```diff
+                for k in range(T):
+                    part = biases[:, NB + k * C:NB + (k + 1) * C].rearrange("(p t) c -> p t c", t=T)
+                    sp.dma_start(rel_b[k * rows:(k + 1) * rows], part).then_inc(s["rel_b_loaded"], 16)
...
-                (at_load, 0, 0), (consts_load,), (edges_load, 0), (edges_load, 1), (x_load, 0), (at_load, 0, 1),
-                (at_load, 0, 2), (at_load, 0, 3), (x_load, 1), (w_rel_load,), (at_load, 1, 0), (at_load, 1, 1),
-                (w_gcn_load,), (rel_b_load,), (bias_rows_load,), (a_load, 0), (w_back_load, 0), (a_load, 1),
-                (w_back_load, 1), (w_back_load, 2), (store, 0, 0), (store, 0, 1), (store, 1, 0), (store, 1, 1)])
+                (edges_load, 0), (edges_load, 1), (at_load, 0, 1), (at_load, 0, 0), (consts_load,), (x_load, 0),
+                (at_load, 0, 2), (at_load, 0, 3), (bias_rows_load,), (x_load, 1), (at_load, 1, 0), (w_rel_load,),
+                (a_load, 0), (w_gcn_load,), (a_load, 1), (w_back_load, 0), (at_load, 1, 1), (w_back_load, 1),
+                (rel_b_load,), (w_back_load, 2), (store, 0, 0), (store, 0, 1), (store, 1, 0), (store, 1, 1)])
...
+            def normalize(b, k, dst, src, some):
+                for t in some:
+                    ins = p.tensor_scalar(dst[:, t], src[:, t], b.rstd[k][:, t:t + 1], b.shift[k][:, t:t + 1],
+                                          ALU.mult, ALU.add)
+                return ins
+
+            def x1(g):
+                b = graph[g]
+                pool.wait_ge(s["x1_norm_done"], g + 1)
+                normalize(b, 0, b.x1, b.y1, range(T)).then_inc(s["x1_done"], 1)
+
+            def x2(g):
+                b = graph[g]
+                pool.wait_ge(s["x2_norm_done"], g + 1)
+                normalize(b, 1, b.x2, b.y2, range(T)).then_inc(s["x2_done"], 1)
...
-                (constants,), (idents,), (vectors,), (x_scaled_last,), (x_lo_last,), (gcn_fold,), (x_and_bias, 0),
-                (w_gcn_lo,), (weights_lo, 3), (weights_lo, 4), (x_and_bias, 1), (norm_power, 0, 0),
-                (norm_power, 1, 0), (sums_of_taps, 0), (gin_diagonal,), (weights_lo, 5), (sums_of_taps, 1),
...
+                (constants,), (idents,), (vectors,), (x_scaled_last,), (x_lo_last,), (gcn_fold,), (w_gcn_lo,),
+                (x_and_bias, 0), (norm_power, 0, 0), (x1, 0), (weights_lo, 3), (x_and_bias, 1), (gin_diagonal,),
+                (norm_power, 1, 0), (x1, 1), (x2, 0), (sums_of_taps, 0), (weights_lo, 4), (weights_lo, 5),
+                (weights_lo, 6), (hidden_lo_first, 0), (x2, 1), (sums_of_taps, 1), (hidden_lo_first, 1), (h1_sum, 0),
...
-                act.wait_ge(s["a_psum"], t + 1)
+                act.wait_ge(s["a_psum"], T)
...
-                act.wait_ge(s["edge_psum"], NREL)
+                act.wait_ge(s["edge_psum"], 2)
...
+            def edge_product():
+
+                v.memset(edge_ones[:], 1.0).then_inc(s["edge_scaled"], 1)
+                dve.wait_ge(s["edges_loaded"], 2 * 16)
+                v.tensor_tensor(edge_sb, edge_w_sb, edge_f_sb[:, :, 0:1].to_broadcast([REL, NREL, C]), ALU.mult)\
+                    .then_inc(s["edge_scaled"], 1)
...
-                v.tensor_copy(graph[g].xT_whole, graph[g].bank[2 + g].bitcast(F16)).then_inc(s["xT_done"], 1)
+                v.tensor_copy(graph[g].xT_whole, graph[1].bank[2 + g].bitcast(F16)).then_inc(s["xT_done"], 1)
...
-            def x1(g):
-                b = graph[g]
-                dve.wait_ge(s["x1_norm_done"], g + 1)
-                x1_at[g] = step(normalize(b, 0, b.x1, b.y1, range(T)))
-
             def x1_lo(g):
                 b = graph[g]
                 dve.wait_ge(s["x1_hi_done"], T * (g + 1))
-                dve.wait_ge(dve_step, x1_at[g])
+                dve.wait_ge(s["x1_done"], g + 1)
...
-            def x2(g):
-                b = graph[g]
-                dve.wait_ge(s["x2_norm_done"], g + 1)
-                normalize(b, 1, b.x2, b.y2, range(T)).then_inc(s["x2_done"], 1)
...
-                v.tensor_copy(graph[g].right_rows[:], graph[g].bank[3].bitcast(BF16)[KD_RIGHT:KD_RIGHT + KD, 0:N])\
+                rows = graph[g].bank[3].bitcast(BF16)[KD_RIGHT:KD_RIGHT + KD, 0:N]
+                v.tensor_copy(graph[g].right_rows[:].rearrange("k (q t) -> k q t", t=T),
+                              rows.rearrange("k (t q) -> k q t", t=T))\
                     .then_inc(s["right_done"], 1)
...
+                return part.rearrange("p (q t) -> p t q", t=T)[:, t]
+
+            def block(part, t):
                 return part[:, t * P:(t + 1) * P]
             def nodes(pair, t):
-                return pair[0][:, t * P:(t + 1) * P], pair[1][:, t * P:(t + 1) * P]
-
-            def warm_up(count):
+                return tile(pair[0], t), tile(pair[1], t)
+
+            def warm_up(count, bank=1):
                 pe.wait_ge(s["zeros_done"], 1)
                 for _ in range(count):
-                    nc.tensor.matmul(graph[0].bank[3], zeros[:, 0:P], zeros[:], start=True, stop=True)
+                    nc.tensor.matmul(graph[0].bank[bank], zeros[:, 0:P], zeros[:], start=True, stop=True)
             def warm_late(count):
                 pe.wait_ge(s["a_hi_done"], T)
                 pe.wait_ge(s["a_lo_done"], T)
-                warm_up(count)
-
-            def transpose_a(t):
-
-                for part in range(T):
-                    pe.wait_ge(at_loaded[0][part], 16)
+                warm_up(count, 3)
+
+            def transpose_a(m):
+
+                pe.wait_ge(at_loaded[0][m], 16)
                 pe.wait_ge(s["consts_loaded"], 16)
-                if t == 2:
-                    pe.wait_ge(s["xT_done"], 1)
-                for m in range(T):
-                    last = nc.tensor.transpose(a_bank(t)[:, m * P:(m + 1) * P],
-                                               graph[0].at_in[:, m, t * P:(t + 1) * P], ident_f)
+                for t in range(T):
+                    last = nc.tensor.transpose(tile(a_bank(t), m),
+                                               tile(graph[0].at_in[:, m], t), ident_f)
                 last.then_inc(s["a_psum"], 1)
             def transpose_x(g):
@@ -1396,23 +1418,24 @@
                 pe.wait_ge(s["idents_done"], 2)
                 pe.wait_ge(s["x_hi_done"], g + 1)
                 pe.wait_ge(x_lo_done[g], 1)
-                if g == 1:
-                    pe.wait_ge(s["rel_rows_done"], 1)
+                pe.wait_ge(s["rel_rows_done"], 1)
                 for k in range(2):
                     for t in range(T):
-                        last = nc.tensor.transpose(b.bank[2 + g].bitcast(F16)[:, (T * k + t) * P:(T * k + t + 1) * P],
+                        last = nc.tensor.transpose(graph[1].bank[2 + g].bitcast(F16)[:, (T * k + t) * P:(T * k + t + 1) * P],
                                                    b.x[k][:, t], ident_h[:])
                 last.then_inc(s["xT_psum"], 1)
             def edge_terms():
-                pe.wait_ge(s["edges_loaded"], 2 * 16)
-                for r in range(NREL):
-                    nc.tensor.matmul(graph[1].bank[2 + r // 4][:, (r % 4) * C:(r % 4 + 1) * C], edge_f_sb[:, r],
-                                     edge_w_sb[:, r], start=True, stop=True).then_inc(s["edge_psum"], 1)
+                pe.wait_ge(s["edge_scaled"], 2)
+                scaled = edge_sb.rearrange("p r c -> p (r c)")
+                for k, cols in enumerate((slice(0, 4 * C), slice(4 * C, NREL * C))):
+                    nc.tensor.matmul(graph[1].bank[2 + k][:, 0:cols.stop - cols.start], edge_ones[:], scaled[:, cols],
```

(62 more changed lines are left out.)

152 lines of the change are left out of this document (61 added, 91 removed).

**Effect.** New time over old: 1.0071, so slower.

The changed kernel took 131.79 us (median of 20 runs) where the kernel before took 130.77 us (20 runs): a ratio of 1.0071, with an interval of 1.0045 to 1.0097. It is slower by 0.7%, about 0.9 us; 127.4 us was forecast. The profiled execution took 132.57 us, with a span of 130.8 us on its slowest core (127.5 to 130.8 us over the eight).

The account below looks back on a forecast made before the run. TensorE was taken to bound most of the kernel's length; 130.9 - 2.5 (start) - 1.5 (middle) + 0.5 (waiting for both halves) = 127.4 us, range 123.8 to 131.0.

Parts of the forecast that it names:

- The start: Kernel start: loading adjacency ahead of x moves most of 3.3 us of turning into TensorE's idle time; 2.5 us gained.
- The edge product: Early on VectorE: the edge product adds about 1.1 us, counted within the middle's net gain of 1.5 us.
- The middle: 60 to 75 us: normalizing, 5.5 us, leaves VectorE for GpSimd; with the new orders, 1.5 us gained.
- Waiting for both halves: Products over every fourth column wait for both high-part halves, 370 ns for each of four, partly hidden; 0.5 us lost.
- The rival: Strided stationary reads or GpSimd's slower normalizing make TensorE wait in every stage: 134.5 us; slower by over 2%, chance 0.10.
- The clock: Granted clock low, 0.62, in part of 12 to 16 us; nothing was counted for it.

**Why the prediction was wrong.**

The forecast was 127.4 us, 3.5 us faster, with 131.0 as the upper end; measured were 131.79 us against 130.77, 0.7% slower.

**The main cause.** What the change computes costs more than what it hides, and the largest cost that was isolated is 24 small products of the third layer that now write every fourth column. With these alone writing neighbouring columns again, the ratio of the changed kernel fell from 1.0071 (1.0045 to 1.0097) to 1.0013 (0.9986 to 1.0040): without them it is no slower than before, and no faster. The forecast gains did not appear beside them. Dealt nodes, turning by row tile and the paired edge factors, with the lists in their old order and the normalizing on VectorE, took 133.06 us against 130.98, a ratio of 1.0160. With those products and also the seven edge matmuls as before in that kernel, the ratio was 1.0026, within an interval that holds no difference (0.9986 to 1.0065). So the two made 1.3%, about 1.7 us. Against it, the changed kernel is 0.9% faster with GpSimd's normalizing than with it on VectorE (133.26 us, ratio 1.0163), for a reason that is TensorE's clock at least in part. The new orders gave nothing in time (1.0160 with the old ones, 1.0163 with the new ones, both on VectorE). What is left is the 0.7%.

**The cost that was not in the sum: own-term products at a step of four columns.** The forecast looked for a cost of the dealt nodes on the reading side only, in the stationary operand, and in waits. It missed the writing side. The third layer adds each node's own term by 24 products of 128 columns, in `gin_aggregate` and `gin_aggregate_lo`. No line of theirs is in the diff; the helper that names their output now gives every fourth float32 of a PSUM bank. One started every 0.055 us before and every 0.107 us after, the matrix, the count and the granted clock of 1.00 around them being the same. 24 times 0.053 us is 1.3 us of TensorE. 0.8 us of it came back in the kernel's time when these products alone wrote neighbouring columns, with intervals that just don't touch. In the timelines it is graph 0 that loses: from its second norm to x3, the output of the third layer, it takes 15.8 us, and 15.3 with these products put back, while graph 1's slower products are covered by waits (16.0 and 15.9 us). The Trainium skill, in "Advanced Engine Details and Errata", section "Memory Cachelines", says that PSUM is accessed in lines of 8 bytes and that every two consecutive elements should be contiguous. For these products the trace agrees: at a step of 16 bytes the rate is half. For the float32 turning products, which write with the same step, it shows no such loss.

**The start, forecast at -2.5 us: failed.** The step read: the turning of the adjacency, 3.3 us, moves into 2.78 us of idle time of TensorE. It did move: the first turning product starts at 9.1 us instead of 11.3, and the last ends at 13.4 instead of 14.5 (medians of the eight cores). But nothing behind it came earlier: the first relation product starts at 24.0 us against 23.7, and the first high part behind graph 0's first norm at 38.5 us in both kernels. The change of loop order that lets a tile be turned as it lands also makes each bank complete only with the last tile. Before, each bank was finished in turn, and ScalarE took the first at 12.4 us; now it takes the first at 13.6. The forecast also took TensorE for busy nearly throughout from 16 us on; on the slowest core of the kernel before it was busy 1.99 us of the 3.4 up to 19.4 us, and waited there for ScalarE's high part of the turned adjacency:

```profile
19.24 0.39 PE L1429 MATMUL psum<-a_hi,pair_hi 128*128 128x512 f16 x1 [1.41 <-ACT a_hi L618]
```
▬▬▬
## What is expected
Go through the listing above and write out exactly the lines starting with the one holding "- The start: Kernel" and running through the one holding "- The middle: 60", ends included, and no others.

## Answer for the task
- The start: Kernel start: loading adjacency ahead of x moves most of 3.3 us of turning into TensorE's idle time; 2.5 us gained.
- The edge product: Early on VectorE: the edge product adds about 1.1 us, counted within the middle's net gain of 1.5 us.
- The middle: 60 to 75 us: normalizing, 5.5 us, leaves VectorE for GpSimd; with the new orders, 1.5 us gained.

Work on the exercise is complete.